幸好她隻是有些磕巴,並沒有被嚇忘了詞,也沒有被嚇哭;要不然,陸淵的臉色恐怕會比現在還要陰沉些許。

不過對於一旁的李慕塵來講...

這種情況,卻是她最樂意看到的!

與東方淮竹爭,她真沒有底氣。

親身上去爭,她還是沒有底氣。

但就算再沒有底氣,也不意味一個區區月啼一族的小姑娘,就可以借著一次機會虎口奪食,然後憑借著那副虛偽的、手足無措的姿態,就把陸淵引導向萬劫不複的深淵之中!

但...

“你不會真的以為,現在還是你能夠說了算的吧?”

此言一出,阿柱不緊不慢的腳步頓時為之一停;而一旁的李慕塵與袁卯,似乎也是意識到了什麼,帶著幾絲不敢置信下意識看向那個坐在驢背上晃晃悠悠的少年。

她們都忽略了一個問題!

一隻大妖王,怎麼可能籍籍無名!

騎著一隻大妖王,前往南國挑戰那位萬毒之王,本身就是讓這隻大妖王自絕於天下妖族!

至於事後放不放走這隻大妖王...

重要嗎?

不重要!

因為就算是陸淵單方麵把這隻大妖王放走了,在處於一個處處都會受到針對的環境中,這隻大妖王也無法承擔住這種來自於各方麵的壓力!
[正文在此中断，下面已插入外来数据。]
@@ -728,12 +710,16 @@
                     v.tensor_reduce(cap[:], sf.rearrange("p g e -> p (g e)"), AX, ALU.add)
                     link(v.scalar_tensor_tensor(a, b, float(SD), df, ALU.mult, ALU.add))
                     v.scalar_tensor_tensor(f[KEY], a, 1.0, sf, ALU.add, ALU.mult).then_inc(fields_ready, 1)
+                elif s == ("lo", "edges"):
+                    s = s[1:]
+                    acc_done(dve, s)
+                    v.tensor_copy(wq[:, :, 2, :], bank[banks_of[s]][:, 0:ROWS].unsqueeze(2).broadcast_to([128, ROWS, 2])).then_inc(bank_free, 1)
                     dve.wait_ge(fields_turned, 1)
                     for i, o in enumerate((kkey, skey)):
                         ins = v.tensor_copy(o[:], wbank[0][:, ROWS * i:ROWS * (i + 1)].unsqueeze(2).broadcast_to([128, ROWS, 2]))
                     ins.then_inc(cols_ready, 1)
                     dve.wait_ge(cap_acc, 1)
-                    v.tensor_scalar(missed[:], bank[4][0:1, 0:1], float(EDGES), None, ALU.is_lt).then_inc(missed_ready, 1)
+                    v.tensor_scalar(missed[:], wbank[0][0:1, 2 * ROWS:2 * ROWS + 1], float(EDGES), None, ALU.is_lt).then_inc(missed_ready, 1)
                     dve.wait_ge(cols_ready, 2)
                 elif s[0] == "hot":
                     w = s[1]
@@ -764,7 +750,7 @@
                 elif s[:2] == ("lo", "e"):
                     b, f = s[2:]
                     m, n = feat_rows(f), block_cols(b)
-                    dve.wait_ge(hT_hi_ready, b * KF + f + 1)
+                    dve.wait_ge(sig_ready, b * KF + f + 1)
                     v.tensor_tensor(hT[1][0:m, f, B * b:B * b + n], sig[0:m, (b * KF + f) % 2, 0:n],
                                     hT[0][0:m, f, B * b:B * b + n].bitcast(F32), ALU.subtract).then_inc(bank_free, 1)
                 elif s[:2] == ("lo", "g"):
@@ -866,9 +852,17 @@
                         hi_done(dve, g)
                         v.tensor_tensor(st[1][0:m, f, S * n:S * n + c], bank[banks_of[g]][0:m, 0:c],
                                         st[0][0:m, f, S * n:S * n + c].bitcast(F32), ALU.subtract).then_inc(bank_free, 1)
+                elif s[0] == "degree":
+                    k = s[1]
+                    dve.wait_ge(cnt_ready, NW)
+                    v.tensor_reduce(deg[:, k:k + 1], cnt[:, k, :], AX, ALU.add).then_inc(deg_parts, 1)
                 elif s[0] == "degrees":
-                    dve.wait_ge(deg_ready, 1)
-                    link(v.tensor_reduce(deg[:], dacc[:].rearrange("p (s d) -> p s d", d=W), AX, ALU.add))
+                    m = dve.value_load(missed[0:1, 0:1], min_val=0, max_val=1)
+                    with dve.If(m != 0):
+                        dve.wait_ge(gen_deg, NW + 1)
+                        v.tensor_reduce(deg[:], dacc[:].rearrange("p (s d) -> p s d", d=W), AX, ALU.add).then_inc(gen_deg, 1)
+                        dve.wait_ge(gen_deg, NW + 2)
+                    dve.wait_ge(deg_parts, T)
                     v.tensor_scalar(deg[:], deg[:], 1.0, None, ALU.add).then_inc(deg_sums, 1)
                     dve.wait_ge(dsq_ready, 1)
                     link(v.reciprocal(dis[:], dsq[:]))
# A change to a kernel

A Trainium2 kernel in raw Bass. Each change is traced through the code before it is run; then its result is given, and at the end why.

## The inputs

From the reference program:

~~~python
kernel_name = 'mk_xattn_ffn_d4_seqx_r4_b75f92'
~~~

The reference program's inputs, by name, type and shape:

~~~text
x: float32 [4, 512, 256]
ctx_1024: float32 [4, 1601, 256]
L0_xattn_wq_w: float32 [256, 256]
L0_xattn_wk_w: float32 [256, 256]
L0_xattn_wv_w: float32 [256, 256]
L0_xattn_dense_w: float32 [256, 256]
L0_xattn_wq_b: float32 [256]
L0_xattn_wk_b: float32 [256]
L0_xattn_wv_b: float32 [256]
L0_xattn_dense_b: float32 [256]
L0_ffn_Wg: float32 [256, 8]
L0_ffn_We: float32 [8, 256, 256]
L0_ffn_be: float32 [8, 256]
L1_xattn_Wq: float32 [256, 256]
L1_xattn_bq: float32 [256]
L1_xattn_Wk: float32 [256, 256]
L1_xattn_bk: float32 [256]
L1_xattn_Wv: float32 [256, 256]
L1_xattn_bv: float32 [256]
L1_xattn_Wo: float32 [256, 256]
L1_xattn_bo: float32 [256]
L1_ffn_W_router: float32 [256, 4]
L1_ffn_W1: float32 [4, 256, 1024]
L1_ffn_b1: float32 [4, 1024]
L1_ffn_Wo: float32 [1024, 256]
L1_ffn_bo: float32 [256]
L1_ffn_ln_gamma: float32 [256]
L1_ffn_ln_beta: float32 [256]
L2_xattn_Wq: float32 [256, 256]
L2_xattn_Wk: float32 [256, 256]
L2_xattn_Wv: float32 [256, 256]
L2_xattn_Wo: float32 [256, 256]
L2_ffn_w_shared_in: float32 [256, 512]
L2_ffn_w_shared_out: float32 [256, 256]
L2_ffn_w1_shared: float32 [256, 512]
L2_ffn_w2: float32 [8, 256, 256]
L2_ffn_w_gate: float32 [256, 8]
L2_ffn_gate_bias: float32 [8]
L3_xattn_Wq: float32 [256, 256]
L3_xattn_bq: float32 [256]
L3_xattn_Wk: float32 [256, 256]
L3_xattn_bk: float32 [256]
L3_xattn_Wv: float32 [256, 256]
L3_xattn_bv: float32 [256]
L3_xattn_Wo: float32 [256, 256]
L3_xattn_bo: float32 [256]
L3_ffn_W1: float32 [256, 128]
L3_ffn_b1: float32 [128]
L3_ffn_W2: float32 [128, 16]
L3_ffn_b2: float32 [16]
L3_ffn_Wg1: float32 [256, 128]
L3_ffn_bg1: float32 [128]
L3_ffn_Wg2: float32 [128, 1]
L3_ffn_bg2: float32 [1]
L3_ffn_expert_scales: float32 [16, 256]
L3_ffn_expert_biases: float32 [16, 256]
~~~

袁卯能想到這一層,是因為她長年跟隨在陸淵身邊,耳濡目染之下,自然想的會更多一些。

李慕塵能想到這一層,是因為她從小經曆過人情冷暖,外加先天的心機深沉,自然也可以考慮到這一層。

但對於月啼暇來講...

抱歉。

這道題的難度,屬實是太高了。

月啼暇不會答。

因此,也就帶著幾分不解與困惑,偷偷的瞥了一眼陸淵,而後壯著膽子開口顫巍巍的問道:

“這番話...是什麼意思啊?”

月啼暇能想到的唯一一點,就是這個少年要把她扣押下來,然後帶回人族中開始審判。

但她又沒有做錯什麼...

似乎沒有這個必要吧?

更何況...

就算是阿柱做錯了什麼,也沒有必要把她和阿柱一起抓起來,然後帶回人族開始審判吧?

她們月啼一族又不是賠不起損失。

道個歉,賠個禮。

不就完事了嘛?

至於如此大動乾戈嗎?

月啼暇很明顯是想歪了。

但阿柱可沒有想歪。

這條路...

這個方向...

這特麼不會要去南國吧!

一念至此,又聯想到了剛剛陸淵所說的那番話,阿柱的心頭猛的一跳,腳步瞬間頓住,四蹄深陷地麵。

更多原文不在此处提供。